Dive Brief:
- The National Institute of Standards and Technology has analyzed less than 1 in 10 vulnerabilities published in the National Vulnerability Database since mid-February, according to research VulnCheck released Thursday.
- As of May 19, 11,885 of the 12,720 vulnerabilities added to the NVD haven’t been analyzed or enriched with critical data, the report found.
- NIST analysis is missing from more than half of the known exploited vulnerabilities in VulnCheck’s catalog, the vulnerability research firm found. VulnCheck currently tracks twice as many actively exploited vulnerabilities as the Cybersecurity and Infrastructure Security Agency.
Dive Insight:
NIST scaled back the NVD program in mid-February amid a growing backlog and said it is prioritizing analysis of the most significant or actively exploited vulnerabilities. NIST did not answer questions about VulnCheck’s research by publication time.
VulnCheck’s research accentuates concerns cybersecurity experts shared about an analysis gap when NIST paused. The resource-constrained agency reported an all-time high of 33,137 vulnerability disclosures last year, and it was falling behind.
“NVD processed most vulnerabilities in a timely fashion before this slowdown,” Patrick Garrity, senior researcher at VulnCheck, said via email. “However, there are instances where the CVE numbering authority didn’t publish a vulnerability that had exploitation evidence.”
NIST has not yet analyzed known exploited vulnerabilities linked to Microsoft Windows, Adobe ColdFusion, Progress Flowmon, ChatGPT and other technology vendors, according to VulnCheck.

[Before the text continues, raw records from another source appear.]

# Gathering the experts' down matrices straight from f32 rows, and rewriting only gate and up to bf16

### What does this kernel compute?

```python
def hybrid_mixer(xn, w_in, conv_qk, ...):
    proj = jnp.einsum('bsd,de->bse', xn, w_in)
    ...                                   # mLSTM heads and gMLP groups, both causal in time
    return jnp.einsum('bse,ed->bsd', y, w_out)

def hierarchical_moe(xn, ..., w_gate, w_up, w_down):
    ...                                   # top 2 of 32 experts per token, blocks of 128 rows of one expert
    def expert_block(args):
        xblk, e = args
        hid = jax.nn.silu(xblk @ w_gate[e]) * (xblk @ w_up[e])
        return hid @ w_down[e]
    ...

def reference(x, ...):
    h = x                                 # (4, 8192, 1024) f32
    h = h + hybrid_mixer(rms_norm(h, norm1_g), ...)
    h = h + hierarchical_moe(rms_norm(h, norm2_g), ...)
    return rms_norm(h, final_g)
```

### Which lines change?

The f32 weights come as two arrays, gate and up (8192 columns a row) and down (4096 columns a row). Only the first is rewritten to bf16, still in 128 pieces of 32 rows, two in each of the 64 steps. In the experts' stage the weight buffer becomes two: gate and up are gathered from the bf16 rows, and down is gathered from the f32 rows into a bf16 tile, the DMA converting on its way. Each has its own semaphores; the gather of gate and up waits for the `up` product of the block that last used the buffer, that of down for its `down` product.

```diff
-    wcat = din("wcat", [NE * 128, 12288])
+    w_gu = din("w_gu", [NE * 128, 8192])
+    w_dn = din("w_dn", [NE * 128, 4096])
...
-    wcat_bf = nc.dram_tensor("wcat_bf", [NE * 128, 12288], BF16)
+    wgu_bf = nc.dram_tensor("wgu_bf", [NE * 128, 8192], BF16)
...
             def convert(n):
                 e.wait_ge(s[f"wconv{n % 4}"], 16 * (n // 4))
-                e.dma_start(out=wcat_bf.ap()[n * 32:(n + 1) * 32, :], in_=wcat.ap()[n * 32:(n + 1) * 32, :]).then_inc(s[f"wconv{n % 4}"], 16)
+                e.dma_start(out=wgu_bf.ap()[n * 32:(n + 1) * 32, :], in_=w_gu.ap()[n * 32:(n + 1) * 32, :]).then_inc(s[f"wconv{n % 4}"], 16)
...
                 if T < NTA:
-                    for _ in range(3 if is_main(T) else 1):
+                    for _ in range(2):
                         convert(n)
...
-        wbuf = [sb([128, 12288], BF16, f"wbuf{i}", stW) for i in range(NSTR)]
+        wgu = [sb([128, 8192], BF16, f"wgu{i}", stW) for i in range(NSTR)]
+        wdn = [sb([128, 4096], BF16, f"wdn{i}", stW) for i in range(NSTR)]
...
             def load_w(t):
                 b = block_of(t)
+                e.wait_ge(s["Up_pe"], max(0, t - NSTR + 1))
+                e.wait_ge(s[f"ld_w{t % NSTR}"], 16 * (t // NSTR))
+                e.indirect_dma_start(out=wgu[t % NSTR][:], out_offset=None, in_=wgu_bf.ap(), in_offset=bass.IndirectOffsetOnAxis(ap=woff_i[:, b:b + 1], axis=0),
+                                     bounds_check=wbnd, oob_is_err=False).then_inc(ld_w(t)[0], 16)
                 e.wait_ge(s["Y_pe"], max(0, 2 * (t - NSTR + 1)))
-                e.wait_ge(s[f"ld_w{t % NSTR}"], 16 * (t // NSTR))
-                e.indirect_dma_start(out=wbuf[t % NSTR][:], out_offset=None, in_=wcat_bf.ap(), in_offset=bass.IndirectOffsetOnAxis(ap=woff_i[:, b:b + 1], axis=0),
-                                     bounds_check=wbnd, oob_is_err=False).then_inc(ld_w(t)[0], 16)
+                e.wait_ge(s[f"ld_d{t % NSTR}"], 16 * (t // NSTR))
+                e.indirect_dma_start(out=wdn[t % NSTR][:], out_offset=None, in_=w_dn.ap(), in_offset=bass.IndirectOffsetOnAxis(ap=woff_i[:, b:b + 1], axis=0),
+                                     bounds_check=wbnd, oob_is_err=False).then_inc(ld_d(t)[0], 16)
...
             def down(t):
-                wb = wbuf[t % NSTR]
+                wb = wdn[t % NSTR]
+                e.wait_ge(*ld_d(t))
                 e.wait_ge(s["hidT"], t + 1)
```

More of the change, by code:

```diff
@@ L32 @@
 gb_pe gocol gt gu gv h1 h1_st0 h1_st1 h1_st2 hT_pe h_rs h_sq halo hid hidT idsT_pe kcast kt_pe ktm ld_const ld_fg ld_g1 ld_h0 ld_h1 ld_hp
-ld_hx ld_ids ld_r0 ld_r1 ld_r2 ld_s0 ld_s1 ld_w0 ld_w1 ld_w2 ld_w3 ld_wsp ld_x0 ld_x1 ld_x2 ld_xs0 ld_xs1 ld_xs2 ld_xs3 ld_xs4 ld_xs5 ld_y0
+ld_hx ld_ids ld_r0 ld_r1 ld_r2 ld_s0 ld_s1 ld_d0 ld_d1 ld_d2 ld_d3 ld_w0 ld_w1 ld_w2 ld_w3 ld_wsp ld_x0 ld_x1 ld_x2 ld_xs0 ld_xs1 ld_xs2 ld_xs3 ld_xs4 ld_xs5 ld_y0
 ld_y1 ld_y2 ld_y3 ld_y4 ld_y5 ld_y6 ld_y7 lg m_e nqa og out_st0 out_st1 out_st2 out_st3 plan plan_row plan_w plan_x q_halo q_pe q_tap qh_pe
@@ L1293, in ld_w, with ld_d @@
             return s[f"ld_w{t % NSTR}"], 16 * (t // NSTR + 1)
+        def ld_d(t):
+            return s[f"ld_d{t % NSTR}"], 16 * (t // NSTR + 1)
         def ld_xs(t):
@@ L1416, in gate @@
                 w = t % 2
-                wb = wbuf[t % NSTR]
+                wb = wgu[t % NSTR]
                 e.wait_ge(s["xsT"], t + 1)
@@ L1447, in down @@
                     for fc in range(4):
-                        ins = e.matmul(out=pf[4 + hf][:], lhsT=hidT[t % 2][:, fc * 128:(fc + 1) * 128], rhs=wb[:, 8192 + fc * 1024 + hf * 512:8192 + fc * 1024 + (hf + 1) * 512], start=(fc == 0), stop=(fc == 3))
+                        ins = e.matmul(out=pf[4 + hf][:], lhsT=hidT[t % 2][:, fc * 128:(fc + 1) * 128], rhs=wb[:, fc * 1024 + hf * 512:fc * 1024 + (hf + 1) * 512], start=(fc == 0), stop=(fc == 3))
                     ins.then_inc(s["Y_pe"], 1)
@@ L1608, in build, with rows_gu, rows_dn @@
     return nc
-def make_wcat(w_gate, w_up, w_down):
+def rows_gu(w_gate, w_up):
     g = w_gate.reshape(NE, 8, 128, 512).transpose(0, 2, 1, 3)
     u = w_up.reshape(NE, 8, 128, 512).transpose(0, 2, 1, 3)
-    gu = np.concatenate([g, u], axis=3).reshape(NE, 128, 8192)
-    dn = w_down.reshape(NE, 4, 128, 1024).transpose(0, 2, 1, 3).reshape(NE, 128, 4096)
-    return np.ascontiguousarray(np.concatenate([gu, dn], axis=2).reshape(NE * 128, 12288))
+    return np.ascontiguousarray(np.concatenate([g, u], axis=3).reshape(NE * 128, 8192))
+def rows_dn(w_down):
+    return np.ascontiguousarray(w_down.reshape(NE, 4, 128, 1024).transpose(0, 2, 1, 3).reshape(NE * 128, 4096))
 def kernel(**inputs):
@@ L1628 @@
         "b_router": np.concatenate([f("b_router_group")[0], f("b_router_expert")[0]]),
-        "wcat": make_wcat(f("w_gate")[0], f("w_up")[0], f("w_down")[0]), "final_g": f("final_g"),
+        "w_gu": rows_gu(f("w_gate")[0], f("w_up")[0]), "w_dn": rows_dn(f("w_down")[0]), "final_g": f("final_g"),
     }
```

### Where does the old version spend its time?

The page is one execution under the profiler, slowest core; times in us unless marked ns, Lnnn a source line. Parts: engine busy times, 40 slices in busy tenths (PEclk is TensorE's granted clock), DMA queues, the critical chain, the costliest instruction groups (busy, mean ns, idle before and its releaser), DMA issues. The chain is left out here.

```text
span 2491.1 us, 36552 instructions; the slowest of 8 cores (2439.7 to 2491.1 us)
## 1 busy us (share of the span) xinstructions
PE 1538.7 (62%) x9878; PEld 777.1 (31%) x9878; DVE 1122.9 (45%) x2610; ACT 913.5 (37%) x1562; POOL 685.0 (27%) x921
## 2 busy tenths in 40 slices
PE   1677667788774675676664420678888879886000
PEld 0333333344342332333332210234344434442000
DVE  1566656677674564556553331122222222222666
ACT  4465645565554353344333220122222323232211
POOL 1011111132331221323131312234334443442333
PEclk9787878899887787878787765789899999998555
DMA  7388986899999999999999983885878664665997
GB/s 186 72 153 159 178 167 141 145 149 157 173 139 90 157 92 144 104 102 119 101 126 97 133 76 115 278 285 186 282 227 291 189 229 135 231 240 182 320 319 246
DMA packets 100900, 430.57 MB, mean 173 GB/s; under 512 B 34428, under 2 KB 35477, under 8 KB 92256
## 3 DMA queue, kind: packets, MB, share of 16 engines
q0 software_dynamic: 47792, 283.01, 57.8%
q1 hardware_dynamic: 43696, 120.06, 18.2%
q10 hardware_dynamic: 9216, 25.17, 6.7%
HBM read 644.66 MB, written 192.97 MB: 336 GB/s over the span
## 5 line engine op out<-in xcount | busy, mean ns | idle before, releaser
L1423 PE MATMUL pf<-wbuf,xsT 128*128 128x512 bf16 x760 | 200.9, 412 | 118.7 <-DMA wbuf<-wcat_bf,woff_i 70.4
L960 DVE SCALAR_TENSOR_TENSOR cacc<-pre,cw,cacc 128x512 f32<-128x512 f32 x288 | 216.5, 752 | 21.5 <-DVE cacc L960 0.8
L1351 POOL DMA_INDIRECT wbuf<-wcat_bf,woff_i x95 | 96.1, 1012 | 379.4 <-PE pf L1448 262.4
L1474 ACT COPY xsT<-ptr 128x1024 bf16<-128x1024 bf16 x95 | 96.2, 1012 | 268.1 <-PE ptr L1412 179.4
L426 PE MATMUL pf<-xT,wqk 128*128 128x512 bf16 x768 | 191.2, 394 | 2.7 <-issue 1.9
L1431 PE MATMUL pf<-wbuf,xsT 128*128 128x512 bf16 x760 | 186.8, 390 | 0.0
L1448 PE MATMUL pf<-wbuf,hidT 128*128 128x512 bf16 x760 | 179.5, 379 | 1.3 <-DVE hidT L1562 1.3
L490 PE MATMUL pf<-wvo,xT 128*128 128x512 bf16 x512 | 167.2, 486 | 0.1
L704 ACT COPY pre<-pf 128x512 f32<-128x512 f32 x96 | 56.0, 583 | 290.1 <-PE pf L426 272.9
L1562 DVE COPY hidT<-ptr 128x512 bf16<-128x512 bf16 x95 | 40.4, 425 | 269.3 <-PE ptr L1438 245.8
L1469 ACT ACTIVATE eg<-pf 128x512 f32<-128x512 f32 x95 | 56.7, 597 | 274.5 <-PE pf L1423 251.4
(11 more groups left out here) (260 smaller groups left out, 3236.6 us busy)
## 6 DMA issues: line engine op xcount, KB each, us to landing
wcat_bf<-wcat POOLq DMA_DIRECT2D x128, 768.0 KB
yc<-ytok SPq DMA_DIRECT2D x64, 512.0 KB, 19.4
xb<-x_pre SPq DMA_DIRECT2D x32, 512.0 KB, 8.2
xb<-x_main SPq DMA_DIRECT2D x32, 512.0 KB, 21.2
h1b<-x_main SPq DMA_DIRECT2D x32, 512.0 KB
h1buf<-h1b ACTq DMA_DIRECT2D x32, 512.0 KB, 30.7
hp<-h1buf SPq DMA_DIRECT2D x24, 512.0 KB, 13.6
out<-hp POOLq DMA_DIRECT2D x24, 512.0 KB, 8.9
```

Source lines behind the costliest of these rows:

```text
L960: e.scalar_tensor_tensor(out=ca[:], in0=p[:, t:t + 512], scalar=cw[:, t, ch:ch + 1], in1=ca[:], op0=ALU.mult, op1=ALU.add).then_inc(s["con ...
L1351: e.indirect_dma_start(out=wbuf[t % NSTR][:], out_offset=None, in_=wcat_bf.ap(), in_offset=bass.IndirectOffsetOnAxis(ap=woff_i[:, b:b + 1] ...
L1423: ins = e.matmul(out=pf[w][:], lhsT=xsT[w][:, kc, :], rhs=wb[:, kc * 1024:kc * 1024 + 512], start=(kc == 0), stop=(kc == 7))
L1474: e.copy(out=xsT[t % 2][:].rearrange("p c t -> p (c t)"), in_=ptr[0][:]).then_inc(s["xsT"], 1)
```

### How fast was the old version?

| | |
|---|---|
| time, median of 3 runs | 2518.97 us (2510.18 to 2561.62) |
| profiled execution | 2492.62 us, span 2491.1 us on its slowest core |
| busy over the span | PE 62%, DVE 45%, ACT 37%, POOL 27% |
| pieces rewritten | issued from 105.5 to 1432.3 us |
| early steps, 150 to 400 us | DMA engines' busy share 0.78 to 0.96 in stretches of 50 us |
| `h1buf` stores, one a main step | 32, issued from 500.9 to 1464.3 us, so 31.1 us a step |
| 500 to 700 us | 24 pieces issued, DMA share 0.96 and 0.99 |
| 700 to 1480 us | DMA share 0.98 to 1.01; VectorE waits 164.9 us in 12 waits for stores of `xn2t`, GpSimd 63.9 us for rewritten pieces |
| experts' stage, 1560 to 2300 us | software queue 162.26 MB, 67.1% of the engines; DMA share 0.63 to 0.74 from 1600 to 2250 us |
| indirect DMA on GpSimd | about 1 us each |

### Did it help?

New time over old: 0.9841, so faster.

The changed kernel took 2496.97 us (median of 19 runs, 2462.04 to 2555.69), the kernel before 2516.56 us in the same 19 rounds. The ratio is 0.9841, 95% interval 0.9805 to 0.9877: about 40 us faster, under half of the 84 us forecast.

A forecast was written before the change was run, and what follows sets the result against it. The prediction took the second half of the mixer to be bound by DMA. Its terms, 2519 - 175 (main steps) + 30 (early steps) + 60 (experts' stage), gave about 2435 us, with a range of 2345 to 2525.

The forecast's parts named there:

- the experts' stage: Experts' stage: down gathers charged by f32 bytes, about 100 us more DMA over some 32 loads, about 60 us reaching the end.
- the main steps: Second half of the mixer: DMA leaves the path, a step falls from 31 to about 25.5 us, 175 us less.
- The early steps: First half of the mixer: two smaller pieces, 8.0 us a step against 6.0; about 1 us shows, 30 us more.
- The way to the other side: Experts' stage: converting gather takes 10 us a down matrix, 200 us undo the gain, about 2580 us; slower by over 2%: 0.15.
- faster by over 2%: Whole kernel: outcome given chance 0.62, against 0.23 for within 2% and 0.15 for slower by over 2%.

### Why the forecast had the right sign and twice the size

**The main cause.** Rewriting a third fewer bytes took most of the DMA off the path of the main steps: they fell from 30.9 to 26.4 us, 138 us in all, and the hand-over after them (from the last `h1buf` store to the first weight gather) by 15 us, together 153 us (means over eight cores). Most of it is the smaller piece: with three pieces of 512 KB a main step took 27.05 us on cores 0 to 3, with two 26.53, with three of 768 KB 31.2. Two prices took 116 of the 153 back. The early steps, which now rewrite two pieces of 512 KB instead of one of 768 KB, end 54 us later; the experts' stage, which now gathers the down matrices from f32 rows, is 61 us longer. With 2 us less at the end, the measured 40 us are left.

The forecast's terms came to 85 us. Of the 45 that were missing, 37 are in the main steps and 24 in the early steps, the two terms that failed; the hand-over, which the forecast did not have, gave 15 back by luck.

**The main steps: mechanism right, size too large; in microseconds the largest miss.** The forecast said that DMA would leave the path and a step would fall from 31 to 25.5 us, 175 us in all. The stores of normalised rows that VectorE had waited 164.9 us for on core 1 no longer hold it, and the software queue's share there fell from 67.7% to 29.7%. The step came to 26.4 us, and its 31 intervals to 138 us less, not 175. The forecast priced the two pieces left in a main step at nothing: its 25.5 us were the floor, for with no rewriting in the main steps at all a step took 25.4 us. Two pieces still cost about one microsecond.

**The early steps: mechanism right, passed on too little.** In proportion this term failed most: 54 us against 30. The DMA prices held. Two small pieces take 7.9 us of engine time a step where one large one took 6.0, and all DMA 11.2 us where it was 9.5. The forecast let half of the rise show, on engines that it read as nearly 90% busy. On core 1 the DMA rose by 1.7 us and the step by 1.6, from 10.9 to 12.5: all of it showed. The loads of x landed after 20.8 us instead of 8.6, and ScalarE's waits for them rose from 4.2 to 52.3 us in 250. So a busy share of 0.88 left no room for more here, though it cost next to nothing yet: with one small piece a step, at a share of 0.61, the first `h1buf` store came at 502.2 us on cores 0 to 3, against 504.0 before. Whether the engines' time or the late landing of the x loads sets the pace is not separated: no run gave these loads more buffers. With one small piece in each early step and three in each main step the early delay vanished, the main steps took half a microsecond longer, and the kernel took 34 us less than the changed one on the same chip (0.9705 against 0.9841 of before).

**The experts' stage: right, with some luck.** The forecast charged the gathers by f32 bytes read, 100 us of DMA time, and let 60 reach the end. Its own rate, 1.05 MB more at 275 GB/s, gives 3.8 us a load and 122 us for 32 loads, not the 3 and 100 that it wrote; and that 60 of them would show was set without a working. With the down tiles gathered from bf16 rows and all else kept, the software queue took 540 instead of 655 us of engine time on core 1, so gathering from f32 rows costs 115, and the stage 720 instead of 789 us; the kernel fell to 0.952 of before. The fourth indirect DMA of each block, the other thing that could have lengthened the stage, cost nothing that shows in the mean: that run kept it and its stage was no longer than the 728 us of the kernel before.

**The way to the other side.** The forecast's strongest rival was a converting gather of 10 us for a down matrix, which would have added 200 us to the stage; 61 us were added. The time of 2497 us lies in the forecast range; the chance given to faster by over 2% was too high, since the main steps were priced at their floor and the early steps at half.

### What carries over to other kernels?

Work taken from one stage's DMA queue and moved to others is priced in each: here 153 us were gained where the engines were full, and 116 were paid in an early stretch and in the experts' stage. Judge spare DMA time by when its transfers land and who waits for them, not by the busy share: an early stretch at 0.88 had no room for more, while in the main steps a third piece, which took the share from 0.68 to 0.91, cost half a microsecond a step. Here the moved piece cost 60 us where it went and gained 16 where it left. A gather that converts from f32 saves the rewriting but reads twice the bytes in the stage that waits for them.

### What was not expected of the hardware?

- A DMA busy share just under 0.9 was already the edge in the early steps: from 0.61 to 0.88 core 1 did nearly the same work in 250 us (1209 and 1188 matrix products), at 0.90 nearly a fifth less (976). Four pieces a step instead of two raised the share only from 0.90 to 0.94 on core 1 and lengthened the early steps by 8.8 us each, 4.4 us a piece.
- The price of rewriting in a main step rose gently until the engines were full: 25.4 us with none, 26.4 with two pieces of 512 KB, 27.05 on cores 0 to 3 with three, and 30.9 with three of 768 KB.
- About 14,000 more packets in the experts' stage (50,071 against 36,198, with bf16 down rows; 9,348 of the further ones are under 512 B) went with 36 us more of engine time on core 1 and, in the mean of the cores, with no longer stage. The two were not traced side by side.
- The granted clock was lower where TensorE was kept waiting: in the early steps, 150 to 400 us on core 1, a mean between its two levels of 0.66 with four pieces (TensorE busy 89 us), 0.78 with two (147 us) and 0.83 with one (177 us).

NIST’s pause on some of its NVD activities is also leaving many CVEs with unexamined proof-of-concept exploits More than 4 in 5 CVEs with a proof-of-concept exploit have not been analyzed by the NVD since the slowdown, according to VulnCheck.
“There are broad implications when it comes to the visibility of vulnerabilities that are not analyzed and processed by CVE,” Garrity said.
Many security tools, threat and risk scoring systems rely on NVD enrichment data, such as common platform enumerations and the CVSS. “This creates a cascading effect across the wider security community,” Garrity said.